Berbasis Al-Qur’an, Sunah, dan Kajian Saintifik

Hamdani Bakran Adz Dzakiey dalam bukunya Kecerdasan Kenabian menyatakan bahwa manusia harus memahami hakikat af’al Nabi Muhammad saw. Af’al dalam pengertiannya adalah perbuatan, perilaku, serta tingkah laku Nabi Muhammad saw. yang terimplementasi dalam aktivitas hidup dan kehidupannya sehari-hari sejak anak-anak, akil balig, hingga wafatnya (Dzakiey, 2006: 250). “Dan sesungguhnya kamu benar-benar memiliki tingkah-laku (budi pekerti) yang agung,” (Q.S. al-Qalam: 4). Dalil yang lain juga menyebutkan, “Sesungguhnya aku telah diutus untuk menyempurnakan tingkah-laku (budi pekerti) yang mulia” (H.R. Ahmad dari Abu Huriarah R.A.).

Dalam istilah syara’ (hukum), af’al Nabi Muhammad saw. lebih kental disebut sebagai as-Sunnah, yaitu perkataan (sunnah qawliyyah), perbuatan (sunnah fi’liyaah), dan persetujuan (sunnah taqririyyah). Sunnah qawliyyah adalah sabda atau perkataan Nabi Muhammaad saw. yang disampaikan dengan berbagai maksud, tujuan, dan peristiwa. Sunnah fi’liyyah, merupakan segala tindakan Nabi Muhammad saw. yang berupa gerak dan sikap yang ditampakkan secara lahir, misalnya tindakan Nabi Muhammad saw. ketika melaksanakan salat lima waktu dengan menyempurnakan cara serta rukunnya. Sementara itu, sunnah  taqririyyah adalah persetujuan atau restu Nabi Muhammad saw. atas perkataan dan perbuatan sebagian sahabat secara diam-diam atau melalui pujian yang baik (Dzakiey, 2006: 251—252).

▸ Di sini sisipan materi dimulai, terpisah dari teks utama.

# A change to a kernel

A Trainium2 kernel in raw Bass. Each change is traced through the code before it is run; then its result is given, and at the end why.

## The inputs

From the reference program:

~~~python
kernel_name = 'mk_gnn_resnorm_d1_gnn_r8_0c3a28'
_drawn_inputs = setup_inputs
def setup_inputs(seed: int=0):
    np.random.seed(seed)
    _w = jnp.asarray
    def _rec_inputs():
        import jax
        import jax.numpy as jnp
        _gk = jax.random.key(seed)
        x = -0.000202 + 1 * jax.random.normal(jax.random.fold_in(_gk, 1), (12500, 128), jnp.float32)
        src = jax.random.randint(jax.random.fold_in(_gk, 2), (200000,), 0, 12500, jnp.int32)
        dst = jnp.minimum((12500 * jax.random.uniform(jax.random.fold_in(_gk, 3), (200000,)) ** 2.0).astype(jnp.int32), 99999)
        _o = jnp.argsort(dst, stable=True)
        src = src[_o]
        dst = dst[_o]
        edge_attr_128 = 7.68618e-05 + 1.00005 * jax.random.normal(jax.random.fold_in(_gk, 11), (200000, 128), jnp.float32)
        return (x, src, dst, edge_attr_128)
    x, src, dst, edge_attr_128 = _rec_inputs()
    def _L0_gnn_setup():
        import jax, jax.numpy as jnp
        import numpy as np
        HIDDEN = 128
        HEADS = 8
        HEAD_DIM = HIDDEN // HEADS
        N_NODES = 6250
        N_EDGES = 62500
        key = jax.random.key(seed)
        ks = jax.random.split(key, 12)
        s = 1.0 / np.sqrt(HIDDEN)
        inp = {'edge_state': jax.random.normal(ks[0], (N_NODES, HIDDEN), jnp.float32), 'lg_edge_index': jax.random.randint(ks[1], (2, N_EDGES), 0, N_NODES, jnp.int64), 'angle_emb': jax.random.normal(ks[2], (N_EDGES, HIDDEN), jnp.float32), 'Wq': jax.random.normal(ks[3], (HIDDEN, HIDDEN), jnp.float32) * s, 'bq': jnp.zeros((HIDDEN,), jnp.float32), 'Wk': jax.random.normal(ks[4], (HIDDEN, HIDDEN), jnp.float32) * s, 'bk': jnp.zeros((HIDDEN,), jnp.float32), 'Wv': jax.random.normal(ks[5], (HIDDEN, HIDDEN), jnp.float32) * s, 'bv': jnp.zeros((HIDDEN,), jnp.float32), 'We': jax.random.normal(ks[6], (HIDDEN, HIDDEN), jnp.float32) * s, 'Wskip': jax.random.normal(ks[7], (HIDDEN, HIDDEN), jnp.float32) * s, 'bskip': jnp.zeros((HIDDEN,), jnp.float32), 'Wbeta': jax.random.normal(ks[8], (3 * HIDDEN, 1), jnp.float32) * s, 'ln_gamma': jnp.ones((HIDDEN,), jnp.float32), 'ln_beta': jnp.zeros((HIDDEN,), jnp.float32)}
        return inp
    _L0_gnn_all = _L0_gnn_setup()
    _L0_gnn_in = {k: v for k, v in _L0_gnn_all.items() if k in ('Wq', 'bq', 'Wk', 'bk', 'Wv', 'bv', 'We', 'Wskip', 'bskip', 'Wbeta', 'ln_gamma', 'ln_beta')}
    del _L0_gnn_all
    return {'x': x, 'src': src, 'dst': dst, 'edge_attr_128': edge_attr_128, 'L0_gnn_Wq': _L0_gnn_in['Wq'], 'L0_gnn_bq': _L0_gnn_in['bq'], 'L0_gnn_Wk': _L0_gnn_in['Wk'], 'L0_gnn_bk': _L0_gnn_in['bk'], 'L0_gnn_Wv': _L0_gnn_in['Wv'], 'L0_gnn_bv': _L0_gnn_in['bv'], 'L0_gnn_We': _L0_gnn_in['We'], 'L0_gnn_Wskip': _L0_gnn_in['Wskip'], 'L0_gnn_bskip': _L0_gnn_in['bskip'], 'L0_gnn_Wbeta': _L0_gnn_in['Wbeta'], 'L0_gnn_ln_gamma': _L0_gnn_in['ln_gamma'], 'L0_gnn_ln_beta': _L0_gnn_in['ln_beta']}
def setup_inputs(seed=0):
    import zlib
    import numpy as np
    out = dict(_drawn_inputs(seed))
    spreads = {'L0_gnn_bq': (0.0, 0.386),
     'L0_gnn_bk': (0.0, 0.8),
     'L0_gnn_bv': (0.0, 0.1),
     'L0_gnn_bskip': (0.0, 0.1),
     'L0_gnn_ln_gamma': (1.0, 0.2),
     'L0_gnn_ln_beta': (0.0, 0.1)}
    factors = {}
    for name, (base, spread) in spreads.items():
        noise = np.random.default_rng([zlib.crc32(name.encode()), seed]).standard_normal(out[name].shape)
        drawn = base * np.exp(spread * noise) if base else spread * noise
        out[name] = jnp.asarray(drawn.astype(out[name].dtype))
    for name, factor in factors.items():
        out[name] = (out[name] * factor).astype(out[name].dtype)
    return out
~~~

Dengan berangkat dari rumusan Hamdani Bakran Adz Dzakiey tersebut, filsafat pendidikan profetik memiliki basis legal formal berdasarkan pada Al-Qur’an, sunah, dan kajian saintifik yang bersifat penyelidikan secara mendalam (fenomenologi) sebagaimana rumusan Edmund Husserl.

Konsep filsafat pendidikan profetik secara tersirat juga pernah dibahas oleh Ali Syari’ati.

Para Nabi Ibrahmiyah --yang dia bedakan dari nabi-nabi non-Ibrahimiyah seperti Confusius, Budha, Zarathustra-- adalah pelanjut-pelanjut perjuangan Habil. Nabi Ibrahim berdiri menghujah raja Namrud. Nabi Musa membela Bani Israil yang lemah melawan Fir’aun yang perkasa. Nabi Isa datang menggembirakan kaum fuqara dan melecehkan Kaisar. Nabi Muhammad SAW duduk di samping orang miskin dan budak belian, lalu menggiring mereka ke arah pembebasan.” (Syari’ati, 1993: 13)

Syari’ati menegaskan bahwa tugas dan fungsi nabi-nabi adalah spirit pembebasan serta memberikan ruang seluas-luasnya untuk menegakkan hak-haknya. Para nabi adalah orang yang lahir pada tengah-tengah masa (ummi), lalu memperoleh tingkat kesadaran (hikmah) yang sanggup mengubah satu masyarakat yang korup dan beku menjadi kekuatan yang bergejolak dan kreatif yang pada gilirannya melahirkan peradaban, kebudayaan, dan pahlawan (Syari’ati, 1993: 13).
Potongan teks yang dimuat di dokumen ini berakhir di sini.